Summary
CafeIn - Seat booking app for students and freelancers
TL;DR
This is my first ever personal case study project where I design a cafe seat booking app for those who wants to work from cafe. My role includes: user research, wireframing, prototyping, usability testing.
Results: 14 Screens and 1 modal of UI design after iteration based on usability test findings

Context
Working environment preference
As technologies advance, people tend to prefer working outside of their workplace. Conversation (2020) suggest that working from a cafe can help them to increase their creativity during their working hours. However, the lack of information about the cafe and its seat availability leads to the loss of customer retention in the cafe.
We assume that...
There are maybe no seats left when freelancers/students go to the desired cafe
freelancer/students have no glimpse of idea which time that has the most packed with people
freelancer/student may have no-to little information about the cafe before deciding to go to the cafe
Opportunity to tackle the problem
By providing a seamless booking flow and thorough information about the cafe, this app can help users decide which cafe they go and book to.
Conflict
Take a deep look on user’s attitude
When conducting this research, I plan to interview several people that suit the characteristics. After learning how user think and feel, I separate each findings into 4 themes: The user’s platform expectation; the reason why they work from a cafe; how the user finds a cafe; and the user’s frustration.


Rising Action

How do I improve?
Based on the interview, I break down several priorities that need to be addressed by using a prioritization matrix. I use this matrix design by ranking users’ needs and problems into a list of priorities based on their urgencies and feasibility.
Imagine being a freelancer, trying to book a seat in a cafe
To understand more about our user, I create a user journey map to delved deeper into their journey when booking a seat through our app.

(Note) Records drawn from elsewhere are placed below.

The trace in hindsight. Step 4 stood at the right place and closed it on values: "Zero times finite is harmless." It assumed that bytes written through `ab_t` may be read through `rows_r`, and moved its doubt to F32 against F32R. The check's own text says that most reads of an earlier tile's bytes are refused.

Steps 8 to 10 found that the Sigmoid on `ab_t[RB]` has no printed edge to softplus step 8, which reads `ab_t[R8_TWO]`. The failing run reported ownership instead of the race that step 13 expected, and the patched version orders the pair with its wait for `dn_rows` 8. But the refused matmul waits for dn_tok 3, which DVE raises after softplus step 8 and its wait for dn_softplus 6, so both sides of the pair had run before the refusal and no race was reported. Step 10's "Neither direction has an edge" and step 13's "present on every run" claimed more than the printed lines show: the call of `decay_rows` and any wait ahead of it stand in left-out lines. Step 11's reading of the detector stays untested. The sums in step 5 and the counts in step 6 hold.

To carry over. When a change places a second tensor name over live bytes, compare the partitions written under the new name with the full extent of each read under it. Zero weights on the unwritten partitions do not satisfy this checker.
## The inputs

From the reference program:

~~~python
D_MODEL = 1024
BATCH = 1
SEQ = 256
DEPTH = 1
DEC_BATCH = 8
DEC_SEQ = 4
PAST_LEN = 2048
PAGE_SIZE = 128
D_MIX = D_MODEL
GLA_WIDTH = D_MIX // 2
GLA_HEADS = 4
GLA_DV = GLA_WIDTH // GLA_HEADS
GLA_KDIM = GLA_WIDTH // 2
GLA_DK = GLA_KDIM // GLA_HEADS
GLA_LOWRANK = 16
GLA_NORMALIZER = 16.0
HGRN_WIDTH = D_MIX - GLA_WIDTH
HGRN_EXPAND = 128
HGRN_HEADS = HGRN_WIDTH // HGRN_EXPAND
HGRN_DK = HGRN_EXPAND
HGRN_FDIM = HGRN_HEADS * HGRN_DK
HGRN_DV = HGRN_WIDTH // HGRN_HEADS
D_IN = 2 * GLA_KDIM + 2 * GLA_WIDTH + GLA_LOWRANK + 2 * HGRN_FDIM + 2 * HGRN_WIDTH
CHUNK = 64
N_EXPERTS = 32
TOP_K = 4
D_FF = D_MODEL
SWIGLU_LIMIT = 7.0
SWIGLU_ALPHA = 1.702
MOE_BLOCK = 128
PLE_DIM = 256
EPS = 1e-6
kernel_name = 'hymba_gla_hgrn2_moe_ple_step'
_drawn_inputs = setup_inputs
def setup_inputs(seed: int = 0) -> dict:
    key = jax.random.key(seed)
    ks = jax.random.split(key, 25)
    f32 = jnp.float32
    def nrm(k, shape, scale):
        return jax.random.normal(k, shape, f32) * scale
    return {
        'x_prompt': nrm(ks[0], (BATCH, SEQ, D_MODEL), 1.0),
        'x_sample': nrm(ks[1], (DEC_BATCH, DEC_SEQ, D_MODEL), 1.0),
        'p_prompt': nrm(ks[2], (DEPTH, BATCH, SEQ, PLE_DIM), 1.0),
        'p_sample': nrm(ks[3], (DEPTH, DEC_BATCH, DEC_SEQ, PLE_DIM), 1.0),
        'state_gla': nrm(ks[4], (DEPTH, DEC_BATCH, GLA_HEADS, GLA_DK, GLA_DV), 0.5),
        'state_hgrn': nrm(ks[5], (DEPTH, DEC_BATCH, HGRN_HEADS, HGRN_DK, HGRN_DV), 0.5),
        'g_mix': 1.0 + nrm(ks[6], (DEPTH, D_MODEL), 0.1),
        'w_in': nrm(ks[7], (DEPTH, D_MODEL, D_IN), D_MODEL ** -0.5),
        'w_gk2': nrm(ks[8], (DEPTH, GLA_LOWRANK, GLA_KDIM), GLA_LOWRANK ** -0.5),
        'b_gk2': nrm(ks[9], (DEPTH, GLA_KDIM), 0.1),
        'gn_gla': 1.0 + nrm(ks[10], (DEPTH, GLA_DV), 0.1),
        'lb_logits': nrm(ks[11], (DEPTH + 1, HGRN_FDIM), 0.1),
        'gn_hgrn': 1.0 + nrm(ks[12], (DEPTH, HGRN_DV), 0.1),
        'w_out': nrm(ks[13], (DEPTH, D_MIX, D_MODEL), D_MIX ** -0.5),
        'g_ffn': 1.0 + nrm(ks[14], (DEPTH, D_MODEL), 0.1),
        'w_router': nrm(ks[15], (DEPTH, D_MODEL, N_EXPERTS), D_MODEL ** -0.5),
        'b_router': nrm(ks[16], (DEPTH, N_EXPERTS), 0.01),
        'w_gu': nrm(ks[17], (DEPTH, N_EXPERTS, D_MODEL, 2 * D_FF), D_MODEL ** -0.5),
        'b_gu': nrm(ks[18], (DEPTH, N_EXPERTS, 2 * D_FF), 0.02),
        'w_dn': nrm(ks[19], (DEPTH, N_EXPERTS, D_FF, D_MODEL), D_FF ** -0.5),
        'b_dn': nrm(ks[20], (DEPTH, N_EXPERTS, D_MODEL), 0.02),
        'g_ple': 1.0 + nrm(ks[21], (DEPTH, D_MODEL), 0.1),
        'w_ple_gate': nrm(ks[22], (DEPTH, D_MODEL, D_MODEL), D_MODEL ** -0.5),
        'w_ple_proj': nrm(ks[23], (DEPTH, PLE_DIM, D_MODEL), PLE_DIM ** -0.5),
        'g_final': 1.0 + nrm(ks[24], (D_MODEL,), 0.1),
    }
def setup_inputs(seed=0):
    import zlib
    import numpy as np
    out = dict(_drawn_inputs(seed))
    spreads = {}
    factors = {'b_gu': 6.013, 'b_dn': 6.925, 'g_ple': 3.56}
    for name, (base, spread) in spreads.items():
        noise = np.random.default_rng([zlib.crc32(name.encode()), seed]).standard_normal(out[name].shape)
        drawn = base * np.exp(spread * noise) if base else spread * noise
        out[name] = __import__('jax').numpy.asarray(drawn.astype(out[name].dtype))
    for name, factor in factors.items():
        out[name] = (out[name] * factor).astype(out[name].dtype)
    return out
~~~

The Backbone of Intuitive Experience: User Flow & Information Architecture
To make a seamless booking flow, I create a user flow as a guideline to the later stages. Information Architecture was also used to organize which element is used in the app. other than that, it will make the app easier to navigate for the user.


Climax
Next step, Visuals!
After a long work of creating the user experience’s fundamentals, I designed a low-fidelity wireframe that serve as initial, low effort design of where the layout and content take place.


Style Guide
I used earthy tones such as green as its primary color to create a warm and inviting aesthetic.
Initial Hi-Fidelity UI Design
After following the lo-fi wireframe and the style guide, I came up with this initial UI design.

Falling Action
Testing my design to suitable users!
To give a broad understatement of how my initial design is easy to use, I asked several participants to do a certain task to know which design is great and which isn’t. 21 participants agreed to join the test and only 13 participants completed the whole test.

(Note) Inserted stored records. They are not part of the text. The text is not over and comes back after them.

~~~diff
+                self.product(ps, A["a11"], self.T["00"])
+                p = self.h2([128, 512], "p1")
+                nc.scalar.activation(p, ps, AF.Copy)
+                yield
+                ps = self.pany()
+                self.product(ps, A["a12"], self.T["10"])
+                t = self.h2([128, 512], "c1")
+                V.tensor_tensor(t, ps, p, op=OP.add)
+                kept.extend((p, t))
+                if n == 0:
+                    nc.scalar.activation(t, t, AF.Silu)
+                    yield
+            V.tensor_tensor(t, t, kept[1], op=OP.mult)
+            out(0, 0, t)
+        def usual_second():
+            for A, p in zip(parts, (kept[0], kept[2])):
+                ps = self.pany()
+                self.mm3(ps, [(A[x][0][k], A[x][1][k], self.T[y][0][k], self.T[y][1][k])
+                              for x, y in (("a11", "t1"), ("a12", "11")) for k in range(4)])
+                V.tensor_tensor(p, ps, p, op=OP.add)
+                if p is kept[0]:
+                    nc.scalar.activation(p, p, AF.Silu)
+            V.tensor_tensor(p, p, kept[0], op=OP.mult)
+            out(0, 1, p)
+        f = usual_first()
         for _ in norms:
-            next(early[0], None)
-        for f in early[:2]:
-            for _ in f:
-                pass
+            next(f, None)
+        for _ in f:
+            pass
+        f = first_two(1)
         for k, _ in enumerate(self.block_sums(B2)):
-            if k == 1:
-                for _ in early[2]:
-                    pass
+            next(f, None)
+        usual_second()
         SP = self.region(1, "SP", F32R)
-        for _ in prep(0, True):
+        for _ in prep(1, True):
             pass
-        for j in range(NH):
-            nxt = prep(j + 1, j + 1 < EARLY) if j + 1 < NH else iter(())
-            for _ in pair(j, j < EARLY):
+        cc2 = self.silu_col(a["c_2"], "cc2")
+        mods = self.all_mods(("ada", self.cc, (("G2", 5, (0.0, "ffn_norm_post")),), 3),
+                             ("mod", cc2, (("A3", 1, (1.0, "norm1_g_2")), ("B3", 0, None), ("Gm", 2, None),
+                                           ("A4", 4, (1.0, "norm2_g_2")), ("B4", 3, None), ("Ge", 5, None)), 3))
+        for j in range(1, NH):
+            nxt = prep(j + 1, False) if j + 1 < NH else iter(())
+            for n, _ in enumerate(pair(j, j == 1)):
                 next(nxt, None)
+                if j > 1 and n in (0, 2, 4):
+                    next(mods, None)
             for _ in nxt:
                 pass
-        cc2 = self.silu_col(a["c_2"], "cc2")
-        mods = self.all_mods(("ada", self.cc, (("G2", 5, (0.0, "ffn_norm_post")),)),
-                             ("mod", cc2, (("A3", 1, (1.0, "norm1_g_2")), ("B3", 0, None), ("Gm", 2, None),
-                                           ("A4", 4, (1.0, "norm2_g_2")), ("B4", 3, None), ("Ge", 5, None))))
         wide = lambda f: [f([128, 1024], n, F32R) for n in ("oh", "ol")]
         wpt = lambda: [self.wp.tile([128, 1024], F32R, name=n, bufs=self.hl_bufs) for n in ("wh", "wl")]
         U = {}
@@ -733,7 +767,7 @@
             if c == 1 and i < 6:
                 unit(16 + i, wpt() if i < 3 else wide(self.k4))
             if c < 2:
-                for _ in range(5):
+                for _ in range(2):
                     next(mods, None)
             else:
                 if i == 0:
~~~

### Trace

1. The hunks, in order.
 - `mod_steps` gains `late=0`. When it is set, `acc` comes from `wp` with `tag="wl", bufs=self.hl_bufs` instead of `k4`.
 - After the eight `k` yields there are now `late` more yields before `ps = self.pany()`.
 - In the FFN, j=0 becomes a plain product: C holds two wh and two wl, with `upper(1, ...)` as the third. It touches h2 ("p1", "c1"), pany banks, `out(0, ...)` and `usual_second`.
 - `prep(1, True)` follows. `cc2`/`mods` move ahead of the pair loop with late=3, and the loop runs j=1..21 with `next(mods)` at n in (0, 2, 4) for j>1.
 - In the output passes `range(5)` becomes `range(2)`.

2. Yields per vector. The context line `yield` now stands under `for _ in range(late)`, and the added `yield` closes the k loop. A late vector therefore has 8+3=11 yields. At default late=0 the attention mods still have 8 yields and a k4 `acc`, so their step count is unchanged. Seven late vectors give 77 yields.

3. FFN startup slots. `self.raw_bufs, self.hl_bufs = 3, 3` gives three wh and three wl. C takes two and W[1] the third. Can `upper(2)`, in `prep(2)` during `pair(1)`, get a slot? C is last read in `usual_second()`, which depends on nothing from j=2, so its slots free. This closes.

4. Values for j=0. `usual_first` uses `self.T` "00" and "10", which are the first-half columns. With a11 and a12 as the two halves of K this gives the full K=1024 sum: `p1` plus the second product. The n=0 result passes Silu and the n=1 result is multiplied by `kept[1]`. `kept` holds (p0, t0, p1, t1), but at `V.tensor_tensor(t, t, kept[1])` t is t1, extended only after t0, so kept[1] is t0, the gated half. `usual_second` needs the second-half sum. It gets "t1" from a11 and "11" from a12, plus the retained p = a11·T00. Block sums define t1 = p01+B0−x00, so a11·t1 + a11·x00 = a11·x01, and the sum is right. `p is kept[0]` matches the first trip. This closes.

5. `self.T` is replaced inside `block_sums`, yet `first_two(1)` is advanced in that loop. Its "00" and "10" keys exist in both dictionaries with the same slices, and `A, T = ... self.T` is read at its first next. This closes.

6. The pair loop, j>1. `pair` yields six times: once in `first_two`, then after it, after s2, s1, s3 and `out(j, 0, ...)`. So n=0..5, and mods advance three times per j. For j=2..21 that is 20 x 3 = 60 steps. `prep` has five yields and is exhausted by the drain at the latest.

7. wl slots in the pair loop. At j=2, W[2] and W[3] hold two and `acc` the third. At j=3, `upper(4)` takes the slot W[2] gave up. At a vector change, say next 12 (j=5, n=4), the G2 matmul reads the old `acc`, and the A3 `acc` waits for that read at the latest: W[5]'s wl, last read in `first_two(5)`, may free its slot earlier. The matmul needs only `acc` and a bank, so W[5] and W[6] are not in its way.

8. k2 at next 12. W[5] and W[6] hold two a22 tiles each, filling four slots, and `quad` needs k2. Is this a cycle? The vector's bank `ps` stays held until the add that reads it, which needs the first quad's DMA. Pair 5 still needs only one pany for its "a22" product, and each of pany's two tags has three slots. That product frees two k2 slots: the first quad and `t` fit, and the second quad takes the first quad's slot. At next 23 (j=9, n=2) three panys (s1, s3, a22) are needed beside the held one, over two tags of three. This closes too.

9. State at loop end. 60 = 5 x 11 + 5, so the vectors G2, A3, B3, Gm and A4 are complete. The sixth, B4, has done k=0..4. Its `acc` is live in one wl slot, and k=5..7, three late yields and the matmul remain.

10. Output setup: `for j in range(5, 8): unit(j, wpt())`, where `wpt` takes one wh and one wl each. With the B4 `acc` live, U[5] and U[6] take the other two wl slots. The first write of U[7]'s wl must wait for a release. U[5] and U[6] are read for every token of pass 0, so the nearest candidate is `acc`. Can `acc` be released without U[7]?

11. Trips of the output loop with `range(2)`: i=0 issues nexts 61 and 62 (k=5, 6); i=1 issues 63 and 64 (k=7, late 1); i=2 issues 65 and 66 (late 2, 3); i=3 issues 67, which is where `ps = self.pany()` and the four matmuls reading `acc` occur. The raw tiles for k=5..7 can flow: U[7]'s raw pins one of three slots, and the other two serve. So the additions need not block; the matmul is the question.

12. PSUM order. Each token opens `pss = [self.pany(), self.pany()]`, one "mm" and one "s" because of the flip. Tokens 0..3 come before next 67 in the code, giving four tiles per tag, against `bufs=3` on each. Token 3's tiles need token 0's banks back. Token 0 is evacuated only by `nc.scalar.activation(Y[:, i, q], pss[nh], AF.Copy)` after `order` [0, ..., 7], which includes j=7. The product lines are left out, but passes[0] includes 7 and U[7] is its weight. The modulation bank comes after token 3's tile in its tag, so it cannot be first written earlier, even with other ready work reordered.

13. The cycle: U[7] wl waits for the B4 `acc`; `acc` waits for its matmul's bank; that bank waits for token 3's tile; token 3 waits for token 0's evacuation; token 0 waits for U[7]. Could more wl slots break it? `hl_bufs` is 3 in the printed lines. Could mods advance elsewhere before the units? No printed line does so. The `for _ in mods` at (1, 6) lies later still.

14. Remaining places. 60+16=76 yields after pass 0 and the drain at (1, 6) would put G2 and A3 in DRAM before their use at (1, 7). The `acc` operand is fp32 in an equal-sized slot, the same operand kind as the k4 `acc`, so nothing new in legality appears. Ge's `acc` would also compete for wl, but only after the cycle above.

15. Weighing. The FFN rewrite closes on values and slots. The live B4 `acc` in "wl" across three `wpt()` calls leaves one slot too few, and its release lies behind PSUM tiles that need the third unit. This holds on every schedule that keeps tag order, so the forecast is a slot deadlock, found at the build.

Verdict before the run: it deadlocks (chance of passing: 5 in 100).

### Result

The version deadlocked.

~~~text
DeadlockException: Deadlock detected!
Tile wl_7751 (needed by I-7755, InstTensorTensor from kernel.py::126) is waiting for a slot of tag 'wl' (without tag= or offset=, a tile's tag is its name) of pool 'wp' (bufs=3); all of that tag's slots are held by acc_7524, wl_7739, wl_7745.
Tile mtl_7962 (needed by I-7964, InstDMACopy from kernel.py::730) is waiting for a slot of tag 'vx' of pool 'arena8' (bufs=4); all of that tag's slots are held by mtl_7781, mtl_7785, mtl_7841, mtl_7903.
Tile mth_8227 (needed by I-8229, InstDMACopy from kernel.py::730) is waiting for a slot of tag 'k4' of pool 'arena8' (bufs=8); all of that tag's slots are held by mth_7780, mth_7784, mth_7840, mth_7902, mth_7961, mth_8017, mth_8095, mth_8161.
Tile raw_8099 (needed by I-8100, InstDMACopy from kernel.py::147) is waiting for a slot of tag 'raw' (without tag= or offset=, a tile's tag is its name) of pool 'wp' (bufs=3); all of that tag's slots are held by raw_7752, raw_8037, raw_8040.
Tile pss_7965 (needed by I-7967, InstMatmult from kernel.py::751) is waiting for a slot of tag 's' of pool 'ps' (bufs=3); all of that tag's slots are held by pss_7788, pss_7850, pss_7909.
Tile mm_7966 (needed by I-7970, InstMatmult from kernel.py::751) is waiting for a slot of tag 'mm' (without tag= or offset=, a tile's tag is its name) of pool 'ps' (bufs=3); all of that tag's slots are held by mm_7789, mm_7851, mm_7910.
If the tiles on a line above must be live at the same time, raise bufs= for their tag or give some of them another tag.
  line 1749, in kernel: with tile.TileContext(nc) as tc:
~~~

46,67% participants clicked the wrong button
The numbers are high! 7 participants clicked the wrong button which lead them to drift from the expected path. This may be caused by the content hierarchy where the “Footprint” is more visible than the categories to the user.
This design may work…
This may work, but most of the participants don’t recognize which element can be clicked multiple times and which is not.

Resolution
Final design solution to tackle the usability findings
Here’s my final adjustment to the design. I move the “Category” section to the top so the user can see it first. For the booking page, I create two groups called “Time and Date” and “My Preferences” to differentiate which elements can be skipped and which isn’t.